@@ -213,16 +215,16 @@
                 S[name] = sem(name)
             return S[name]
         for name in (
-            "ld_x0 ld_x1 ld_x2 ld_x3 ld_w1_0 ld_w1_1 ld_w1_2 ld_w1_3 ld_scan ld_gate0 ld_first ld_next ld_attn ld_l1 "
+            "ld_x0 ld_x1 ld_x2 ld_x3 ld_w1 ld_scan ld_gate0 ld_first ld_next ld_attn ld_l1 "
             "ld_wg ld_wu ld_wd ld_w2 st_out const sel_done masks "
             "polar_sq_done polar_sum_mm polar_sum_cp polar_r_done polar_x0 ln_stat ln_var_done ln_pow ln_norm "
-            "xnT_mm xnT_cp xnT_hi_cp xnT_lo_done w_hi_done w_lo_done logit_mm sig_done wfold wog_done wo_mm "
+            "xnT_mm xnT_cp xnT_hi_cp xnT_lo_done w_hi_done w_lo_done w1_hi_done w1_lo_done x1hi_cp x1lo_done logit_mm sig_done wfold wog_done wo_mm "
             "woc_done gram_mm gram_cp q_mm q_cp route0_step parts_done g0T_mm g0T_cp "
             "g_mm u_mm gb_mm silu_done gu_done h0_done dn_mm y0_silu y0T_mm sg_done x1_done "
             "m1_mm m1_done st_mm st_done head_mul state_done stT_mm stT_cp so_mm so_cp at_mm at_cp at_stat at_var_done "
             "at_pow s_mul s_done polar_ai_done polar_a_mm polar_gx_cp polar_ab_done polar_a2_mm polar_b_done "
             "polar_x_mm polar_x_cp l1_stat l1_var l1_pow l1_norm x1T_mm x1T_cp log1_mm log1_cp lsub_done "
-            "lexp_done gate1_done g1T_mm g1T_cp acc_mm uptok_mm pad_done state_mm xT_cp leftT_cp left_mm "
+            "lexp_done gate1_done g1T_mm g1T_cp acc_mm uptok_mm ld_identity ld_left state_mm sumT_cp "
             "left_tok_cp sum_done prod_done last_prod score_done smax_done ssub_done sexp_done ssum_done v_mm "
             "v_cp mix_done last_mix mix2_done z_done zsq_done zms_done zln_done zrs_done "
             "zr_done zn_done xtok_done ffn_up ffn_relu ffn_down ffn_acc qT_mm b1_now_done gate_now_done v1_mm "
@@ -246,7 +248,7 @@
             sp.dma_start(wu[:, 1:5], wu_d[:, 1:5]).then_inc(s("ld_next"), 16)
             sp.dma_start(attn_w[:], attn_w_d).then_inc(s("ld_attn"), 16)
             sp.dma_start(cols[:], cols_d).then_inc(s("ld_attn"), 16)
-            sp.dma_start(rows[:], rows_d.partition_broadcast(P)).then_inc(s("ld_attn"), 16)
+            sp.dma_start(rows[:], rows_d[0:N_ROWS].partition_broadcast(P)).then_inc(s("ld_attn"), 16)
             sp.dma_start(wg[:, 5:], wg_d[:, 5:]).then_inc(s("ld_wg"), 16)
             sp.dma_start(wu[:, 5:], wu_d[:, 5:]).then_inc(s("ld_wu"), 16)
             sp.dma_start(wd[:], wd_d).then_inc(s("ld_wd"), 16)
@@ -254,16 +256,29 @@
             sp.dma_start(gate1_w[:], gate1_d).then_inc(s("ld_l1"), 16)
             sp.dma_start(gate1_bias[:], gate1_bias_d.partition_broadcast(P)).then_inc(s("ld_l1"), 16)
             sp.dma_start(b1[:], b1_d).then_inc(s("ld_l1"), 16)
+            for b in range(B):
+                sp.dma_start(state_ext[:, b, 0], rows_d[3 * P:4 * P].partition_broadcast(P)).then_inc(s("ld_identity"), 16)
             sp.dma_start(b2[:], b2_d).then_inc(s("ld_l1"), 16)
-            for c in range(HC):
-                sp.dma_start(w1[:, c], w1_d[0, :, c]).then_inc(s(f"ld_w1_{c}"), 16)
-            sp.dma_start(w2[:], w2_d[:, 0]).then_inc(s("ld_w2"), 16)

::::::::::

◆ **INSTRUCTIONS FOR THE TASK**: Repeat the data in full, matching each line exactly.

◆ **EXERCISE SOLUTION**:
@@ -213,16 +215,16 @@
                 S[name] = sem(name)
             return S[name]
         for name in (
-            "ld_x0 ld_x1 ld_x2 ld_x3 ld_w1_0 ld_w1_1 ld_w1_2 ld_w1_3 ld_scan ld_gate0 ld_first ld_next ld_attn ld_l1 "
+            "ld_x0 ld_x1 ld_x2 ld_x3 ld_w1 ld_scan ld_gate0 ld_first ld_next ld_attn ld_l1 "
             "ld_wg ld_wu ld_wd ld_w2 st_out const sel_done masks "
             "polar_sq_done polar_sum_mm polar_sum_cp polar_r_done polar_x0 ln_stat ln_var_done ln_pow ln_norm "
-            "xnT_mm xnT_cp xnT_hi_cp xnT_lo_done w_hi_done w_lo_done logit_mm sig_done wfold wog_done wo_mm "
+            "xnT_mm xnT_cp xnT_hi_cp xnT_lo_done w_hi_done w_lo_done w1_hi_done w1_lo_done x1hi_cp x1lo_done logit_mm sig_done wfold wog_done wo_mm "
             "woc_done gram_mm gram_cp q_mm q_cp route0_step parts_done g0T_mm g0T_cp "
             "g_mm u_mm gb_mm silu_done gu_done h0_done dn_mm y0_silu y0T_mm sg_done x1_done "
             "m1_mm m1_done st_mm st_done head_mul state_done stT_mm stT_cp so_mm so_cp at_mm at_cp at_stat at_var_done "
             "at_pow s_mul s_done polar_ai_done polar_a_mm polar_gx_cp polar_ab_done polar_a2_mm polar_b_done "
             "polar_x_mm polar_x_cp l1_stat l1_var l1_pow l1_norm x1T_mm x1T_cp log1_mm log1_cp lsub_done "
-            "lexp_done gate1_done g1T_mm g1T_cp acc_mm uptok_mm pad_done state_mm xT_cp leftT_cp left_mm "
+            "lexp_done gate1_done g1T_mm g1T_cp acc_mm uptok_mm ld_identity ld_left state_mm sumT_cp "
             "left_tok_cp sum_done prod_done last_prod score_done smax_done ssub_done sexp_done ssum_done v_mm "
             "v_cp mix_done last_mix mix2_done z_done zsq_done zms_done zln_done zrs_done "
             "zr_done zn_done xtok_done ffn_up ffn_relu ffn_down ffn_acc qT_mm b1_now_done gate_now_done v1_mm "
@@ -246,7 +248,7 @@
             sp.dma_start(wu[:, 1:5], wu_d[:, 1:5]).then_inc(s("ld_next"), 16)
             sp.dma_start(attn_w[:], attn_w_d).then_inc(s("ld_attn"), 16)
             sp.dma_start(cols[:], cols_d).then_inc(s("ld_attn"), 16)
-            sp.dma_start(rows[:], rows_d.partition_broadcast(P)).then_inc(s("ld_attn"), 16)
+            sp.dma_start(rows[:], rows_d[0:N_ROWS].partition_broadcast(P)).then_inc(s("ld_attn"), 16)
             sp.dma_start(wg[:, 5:], wg_d[:, 5:]).then_inc(s("ld_wg"), 16)
             sp.dma_start(wu[:, 5:], wu_d[:, 5:]).then_inc(s("ld_wu"), 16)
             sp.dma_start(wd[:], wd_d).then_inc(s("ld_wd"), 16)
@@ -254,16 +256,29 @@
             sp.dma_start(gate1_w[:], gate1_d).then_inc(s("ld_l1"), 16)
             sp.dma_start(gate1_bias[:], gate1_bias_d.partition_broadcast(P)).then_inc(s("ld_l1"), 16)
             sp.dma_start(b1[:], b1_d).then_inc(s("ld_l1"), 16)
+            for b in range(B):
+                sp.dma_start(state_ext[:, b, 0], rows_d[3 * P:4 * P].partition_broadcast(P)).then_inc(s("ld_identity"), 16)
             sp.dma_start(b2[:], b2_d).then_inc(s("ld_l1"), 16)
-            for c in range(HC):
-                sp.dma_start(w1[:, c], w1_d[0, :, c]).then_inc(s(f"ld_w1_{c}"), 16)
-            sp.dma_start(w2[:], w2_d[:, 0]).then_inc(s("ld_w2"), 16)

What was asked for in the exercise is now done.